Working data:
================================
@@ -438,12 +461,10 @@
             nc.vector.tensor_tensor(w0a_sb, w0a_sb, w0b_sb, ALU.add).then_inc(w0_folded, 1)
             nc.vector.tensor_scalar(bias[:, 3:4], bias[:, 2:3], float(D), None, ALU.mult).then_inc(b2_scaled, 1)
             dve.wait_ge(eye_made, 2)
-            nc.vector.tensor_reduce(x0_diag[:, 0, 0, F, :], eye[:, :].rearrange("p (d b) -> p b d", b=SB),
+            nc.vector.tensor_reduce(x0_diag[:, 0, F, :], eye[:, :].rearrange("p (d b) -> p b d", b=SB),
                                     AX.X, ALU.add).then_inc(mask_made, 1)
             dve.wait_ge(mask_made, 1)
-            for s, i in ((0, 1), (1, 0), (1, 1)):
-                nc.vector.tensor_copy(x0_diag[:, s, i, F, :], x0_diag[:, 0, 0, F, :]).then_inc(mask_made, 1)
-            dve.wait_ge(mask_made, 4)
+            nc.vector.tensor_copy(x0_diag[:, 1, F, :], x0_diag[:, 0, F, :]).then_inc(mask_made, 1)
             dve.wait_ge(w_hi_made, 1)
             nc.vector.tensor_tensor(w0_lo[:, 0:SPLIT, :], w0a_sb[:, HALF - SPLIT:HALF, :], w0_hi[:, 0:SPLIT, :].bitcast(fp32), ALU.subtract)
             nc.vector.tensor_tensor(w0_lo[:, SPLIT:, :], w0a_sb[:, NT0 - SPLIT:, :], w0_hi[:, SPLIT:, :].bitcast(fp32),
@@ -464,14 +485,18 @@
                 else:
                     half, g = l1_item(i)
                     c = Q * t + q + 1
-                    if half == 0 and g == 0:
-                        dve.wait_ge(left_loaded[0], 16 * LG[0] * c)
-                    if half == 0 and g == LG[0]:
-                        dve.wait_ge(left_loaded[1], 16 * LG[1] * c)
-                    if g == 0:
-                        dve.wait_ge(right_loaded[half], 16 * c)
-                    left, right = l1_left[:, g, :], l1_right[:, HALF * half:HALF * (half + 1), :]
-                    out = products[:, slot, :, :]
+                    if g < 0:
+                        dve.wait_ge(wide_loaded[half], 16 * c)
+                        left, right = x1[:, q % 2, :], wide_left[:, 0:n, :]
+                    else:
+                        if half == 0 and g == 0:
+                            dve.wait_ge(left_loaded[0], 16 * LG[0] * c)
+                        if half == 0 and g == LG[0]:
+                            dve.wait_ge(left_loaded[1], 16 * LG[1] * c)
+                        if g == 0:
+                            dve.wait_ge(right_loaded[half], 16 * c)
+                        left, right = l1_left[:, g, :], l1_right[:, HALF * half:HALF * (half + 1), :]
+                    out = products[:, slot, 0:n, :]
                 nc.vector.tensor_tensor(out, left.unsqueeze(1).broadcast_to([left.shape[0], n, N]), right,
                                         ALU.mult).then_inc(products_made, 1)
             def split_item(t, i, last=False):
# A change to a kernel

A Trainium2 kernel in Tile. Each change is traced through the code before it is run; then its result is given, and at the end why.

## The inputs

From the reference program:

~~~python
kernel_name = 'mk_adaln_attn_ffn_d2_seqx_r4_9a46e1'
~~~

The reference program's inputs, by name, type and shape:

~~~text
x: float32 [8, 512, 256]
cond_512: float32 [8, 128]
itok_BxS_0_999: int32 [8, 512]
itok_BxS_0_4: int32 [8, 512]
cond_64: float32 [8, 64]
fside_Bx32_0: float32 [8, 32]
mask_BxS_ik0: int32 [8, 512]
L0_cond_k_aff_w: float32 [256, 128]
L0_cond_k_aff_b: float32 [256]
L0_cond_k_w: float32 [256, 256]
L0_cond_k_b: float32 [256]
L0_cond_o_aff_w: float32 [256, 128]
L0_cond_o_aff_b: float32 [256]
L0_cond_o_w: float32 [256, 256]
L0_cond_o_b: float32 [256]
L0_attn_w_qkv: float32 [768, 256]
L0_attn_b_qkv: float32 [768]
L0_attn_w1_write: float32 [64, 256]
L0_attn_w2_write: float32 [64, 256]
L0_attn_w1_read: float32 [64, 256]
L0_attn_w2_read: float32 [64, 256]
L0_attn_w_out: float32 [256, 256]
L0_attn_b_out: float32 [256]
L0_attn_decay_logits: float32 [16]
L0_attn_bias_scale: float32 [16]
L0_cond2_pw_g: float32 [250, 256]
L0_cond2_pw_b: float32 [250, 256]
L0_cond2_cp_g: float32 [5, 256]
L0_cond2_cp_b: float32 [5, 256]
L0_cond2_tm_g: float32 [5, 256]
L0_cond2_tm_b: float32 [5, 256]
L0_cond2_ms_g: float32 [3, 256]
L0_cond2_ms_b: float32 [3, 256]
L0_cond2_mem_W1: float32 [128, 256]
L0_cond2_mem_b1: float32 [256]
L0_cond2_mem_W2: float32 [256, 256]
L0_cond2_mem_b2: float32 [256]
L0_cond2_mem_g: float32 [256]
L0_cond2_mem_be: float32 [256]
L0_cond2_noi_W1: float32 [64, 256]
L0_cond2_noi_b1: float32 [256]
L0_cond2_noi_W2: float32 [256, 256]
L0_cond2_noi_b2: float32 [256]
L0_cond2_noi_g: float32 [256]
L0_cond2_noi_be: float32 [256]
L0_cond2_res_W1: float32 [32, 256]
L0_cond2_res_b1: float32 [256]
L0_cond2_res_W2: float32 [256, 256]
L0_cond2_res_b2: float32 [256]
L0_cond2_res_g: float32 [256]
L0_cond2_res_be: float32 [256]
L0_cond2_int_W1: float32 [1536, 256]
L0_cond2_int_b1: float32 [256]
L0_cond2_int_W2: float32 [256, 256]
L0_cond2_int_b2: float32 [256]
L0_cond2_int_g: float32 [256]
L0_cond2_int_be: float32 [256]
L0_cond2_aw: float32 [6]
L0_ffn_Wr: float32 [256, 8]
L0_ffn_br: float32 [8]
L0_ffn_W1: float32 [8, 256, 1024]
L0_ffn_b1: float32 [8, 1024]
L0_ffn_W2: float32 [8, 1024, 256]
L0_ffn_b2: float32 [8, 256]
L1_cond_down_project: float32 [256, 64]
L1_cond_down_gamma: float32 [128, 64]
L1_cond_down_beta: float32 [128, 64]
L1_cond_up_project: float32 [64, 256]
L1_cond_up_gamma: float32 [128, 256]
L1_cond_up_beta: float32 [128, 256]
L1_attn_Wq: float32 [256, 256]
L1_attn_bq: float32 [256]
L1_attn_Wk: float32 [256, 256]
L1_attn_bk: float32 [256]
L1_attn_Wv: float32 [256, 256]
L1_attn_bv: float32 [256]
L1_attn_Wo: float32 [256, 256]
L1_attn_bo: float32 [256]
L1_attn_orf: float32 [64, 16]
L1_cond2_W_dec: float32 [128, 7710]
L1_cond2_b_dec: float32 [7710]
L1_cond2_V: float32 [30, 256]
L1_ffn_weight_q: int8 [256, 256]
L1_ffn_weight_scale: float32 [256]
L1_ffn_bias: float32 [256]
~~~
================================
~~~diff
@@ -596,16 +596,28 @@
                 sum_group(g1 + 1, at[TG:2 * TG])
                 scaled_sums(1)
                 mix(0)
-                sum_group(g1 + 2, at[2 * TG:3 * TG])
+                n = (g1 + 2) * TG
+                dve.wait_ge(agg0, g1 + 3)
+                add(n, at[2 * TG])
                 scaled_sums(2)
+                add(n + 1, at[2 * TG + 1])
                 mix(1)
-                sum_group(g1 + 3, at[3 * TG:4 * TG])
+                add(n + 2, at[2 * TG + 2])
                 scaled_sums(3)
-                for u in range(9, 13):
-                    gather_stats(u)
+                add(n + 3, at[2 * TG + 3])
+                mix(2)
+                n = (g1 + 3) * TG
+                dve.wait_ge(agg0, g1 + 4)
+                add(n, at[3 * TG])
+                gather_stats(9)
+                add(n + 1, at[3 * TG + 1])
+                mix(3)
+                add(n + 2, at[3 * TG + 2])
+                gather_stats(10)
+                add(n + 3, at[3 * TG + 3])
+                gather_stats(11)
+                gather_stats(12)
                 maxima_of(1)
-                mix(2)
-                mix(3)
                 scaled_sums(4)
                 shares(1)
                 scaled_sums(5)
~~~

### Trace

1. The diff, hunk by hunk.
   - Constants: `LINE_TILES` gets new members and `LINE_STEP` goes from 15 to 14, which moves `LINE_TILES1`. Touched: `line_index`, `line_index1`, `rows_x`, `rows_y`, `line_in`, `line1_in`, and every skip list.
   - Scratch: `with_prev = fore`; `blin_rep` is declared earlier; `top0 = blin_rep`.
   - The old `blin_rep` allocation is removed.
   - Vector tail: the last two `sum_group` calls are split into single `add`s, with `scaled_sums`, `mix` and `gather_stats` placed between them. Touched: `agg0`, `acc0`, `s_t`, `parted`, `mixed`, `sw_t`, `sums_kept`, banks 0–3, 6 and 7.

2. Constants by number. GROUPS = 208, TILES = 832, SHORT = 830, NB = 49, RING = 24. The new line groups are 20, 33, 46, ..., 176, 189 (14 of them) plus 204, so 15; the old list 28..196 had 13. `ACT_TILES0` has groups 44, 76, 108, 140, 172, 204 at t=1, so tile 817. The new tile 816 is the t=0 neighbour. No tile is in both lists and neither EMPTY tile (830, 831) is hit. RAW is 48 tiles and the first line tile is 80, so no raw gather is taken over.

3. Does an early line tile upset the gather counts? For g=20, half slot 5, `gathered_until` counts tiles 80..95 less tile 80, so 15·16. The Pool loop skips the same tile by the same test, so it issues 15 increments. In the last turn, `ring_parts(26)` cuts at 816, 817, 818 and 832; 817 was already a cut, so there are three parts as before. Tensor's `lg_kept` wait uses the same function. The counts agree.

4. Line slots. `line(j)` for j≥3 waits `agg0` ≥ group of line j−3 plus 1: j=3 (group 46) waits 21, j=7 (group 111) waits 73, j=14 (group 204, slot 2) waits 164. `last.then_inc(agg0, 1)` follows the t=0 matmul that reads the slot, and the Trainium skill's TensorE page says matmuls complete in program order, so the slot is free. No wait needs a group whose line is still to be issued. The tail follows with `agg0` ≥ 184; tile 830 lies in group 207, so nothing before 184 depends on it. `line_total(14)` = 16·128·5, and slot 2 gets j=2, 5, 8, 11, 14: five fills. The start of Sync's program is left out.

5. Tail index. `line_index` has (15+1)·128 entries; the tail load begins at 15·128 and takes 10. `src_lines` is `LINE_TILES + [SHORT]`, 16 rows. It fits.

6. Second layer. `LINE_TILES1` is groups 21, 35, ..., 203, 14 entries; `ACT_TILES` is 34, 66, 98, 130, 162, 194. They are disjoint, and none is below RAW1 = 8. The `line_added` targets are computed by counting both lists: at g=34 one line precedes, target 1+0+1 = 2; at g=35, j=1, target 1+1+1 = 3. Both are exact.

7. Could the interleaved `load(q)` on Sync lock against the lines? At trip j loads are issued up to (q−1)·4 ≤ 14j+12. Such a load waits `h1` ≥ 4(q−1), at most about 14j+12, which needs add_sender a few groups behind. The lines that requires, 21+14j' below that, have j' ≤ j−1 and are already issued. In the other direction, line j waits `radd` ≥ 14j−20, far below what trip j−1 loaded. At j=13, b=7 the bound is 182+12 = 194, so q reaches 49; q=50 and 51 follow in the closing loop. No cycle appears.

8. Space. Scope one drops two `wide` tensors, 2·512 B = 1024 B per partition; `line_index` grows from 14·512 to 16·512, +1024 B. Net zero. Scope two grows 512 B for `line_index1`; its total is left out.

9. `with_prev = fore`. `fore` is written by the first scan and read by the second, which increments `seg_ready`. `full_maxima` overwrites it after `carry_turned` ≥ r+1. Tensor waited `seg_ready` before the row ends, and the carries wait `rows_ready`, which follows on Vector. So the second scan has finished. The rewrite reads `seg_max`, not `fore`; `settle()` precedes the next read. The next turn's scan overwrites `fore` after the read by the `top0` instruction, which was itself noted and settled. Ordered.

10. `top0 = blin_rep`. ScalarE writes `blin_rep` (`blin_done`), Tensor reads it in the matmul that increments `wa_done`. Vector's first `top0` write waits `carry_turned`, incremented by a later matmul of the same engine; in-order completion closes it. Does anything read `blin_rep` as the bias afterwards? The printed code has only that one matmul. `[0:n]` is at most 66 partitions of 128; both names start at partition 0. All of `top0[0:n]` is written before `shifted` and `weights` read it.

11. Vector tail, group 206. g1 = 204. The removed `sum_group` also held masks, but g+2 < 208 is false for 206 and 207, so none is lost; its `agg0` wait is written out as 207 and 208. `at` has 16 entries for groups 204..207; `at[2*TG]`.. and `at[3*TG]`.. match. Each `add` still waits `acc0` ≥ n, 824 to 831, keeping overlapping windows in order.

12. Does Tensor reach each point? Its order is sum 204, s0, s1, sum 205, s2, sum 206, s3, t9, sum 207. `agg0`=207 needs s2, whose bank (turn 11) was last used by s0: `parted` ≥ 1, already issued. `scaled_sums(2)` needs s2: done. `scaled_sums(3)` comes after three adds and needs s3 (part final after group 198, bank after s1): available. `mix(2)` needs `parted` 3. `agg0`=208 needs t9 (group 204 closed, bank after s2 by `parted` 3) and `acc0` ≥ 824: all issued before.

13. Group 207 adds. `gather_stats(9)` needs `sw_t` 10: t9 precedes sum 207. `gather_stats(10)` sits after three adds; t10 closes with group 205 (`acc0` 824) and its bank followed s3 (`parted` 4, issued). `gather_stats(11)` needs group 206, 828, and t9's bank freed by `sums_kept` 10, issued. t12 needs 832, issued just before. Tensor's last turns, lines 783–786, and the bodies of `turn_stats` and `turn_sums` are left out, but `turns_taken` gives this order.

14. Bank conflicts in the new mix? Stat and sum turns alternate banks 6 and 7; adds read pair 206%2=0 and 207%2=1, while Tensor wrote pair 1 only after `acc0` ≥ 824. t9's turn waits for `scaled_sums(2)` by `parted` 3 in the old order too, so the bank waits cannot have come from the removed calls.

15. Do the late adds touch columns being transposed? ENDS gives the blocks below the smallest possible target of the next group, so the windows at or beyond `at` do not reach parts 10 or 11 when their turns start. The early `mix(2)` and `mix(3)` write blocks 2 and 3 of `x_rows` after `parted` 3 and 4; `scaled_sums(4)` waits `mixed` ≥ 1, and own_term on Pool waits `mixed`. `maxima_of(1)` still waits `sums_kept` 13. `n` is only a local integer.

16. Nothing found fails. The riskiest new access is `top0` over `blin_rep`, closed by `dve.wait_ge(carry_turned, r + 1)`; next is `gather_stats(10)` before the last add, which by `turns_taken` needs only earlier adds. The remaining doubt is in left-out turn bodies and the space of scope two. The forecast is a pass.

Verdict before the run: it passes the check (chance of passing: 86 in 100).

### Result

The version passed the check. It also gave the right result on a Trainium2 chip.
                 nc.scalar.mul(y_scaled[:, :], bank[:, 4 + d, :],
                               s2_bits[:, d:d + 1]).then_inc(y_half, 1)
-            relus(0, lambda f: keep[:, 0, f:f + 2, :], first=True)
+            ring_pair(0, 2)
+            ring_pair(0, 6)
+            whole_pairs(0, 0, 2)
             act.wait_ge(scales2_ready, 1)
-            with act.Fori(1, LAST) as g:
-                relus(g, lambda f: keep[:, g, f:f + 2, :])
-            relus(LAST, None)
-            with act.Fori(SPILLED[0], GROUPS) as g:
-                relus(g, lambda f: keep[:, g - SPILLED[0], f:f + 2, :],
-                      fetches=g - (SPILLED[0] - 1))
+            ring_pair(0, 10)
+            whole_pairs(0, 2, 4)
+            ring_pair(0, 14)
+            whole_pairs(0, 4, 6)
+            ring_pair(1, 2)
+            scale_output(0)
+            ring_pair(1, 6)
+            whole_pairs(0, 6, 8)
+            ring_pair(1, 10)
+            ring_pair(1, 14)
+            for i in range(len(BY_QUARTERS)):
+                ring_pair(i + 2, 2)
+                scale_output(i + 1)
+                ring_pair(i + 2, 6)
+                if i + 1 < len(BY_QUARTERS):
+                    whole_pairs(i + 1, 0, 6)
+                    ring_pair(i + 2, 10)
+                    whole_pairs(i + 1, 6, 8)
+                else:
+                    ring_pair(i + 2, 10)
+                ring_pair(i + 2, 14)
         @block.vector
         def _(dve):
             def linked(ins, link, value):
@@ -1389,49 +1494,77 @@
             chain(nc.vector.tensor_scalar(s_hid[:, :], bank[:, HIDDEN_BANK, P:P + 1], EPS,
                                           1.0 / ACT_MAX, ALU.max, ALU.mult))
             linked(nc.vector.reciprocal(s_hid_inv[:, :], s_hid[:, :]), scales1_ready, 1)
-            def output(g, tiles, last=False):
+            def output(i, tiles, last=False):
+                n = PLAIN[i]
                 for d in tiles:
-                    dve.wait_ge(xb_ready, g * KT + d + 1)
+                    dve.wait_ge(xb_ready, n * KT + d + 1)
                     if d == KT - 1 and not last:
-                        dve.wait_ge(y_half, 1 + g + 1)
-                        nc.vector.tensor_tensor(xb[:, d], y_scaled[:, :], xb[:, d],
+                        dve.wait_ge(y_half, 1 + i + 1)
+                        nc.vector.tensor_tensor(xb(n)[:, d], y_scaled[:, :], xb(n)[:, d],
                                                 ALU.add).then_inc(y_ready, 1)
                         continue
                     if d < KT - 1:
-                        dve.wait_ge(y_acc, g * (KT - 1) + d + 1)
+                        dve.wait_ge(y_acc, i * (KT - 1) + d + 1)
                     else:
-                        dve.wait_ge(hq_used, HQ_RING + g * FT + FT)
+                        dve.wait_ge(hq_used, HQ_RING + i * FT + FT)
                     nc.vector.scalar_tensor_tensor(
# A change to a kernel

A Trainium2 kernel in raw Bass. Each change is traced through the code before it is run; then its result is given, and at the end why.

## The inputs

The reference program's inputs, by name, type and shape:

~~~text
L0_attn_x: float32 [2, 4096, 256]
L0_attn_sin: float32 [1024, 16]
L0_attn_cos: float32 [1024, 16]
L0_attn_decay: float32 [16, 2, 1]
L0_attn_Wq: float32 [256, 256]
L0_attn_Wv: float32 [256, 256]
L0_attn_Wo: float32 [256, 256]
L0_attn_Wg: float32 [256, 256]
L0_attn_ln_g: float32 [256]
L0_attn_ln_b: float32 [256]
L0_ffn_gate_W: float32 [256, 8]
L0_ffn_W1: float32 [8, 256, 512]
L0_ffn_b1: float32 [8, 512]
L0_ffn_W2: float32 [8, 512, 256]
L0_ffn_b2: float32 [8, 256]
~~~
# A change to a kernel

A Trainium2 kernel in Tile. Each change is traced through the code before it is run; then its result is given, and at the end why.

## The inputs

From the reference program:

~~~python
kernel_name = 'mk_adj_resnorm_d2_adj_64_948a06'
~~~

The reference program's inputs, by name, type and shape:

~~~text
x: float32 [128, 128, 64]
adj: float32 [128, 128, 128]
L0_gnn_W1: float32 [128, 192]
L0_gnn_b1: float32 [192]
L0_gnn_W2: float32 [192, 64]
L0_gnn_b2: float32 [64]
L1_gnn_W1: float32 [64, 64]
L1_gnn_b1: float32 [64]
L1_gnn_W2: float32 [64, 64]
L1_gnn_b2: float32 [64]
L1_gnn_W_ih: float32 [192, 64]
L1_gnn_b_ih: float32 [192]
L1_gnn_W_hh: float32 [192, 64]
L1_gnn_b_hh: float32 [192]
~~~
================================
Required action: The lines of the records that contain the string "windows" should be located and copied.

Response below:
11. Vector tail, group 206. g1 = 204. The removed `sum_group` also held masks, but g+2 < 208 is false for 206 and 207, so none is lost; its `agg0` wait is written out as 207 and 208. `at` has 16 entries for groups 204..207; `at[2*TG]`.. and `at[3*TG]`.. match. Each `add` still waits `acc0` ≥ n, 824 to 831, keeping overlapping windows in order.
15. Do the late adds touch columns being transposed? ENDS gives the blocks below the smallest possible target of the next group, so the windows at or beyond `at` do not reach parts 10 or 11 when their turns start. The early `mix(2)` and `mix(3)` write blocks 2 and 3 of `x_rows` after `parted` 3 and 4; `scaled_sums(4)` waits `mixed` ≥ 1, and own_term on Pool waits `mixed`. `maxima_of(1)` still waits `sums_kept` 13. `n` is only a local integer.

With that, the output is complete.